College

Given the vectors in component form:

[tex]
\begin{array}{l}
r = \langle 8, 4 \rangle \\
s = \langle -3, -4 \rangle \\
t = \langle -5, 1 \rangle
\end{array}
[/tex]

Perform the operations: [tex]5r - 3s + 8t[/tex]

What is the magnitude and direction angle of the resultant vector?

A. [tex]10.8, \theta = 56.3^{\circ}[/tex]

B. [tex]18.4, \theta = 119.4^{\circ}[/tex]

C. [tex]41.0, \theta = 77.3^{\circ}[/tex]

D. [tex]97.6, \theta = 24.2^{\circ}[/tex]

Answer :

To solve this problem, we will first perform the vector operations and then find the magnitude and direction angle of the resultant vector. Let's do it step-by-step.

### Step 1: Perform the Vector Operation

Given the vectors:
- [tex]\( r = \langle 8, 4 \rangle \)[/tex]
- [tex]\( s = \langle -3, -4 \rangle \)[/tex]
- [tex]\( t = \langle -5, 1 \rangle \)[/tex]

The operation we need to perform is [tex]\( 5r - 3s + 8t \)[/tex].

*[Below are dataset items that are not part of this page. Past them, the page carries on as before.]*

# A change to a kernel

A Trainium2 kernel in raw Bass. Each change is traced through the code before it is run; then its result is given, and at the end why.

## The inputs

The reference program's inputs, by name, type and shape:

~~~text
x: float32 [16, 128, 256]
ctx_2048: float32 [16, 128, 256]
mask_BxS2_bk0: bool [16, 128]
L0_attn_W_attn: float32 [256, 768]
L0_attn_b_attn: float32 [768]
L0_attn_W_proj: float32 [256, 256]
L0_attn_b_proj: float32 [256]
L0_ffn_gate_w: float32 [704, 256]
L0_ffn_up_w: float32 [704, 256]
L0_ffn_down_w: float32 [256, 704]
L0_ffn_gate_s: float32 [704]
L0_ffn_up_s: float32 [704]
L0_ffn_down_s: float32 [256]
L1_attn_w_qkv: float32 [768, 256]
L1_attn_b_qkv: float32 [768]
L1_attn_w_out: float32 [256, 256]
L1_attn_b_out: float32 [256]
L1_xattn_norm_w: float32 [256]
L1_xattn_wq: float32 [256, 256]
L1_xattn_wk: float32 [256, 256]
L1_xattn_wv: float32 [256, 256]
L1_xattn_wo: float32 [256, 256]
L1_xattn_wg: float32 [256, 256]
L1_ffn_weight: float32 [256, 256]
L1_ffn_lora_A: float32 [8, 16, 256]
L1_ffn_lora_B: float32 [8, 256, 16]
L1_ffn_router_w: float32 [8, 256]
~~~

#### Calculate each part individually:
1. 5 times vector [tex]\( r \)[/tex]:
[tex]\[
5r = 5 \times \langle 8, 4 \rangle = \langle 40, 20 \rangle
\][/tex]

2. -3 times vector [tex]\( s \)[/tex]:
[tex]\[
-3s = -3 \times \langle -3, -4 \rangle = \langle 9, 12 \rangle
\][/tex]

3. 8 times vector [tex]\( t \)[/tex]:
[tex]\[
8t = 8 \times \langle -5, 1 \rangle = \langle -40, 8 \rangle
\][/tex]

#### Combine these results:
Now add these vectors together:

[tex]\[
5r - 3s + 8t = \langle 40, 20 \rangle + \langle 9, 12 \rangle + \langle -40, 8 \rangle
\][/tex]

Perform the addition component-wise:

- For the first component: [tex]\( 40 + 9 - 40 = 9 \)[/tex]
- For the second component: [tex]\( 20 + 12 + 8 = 40 \)[/tex]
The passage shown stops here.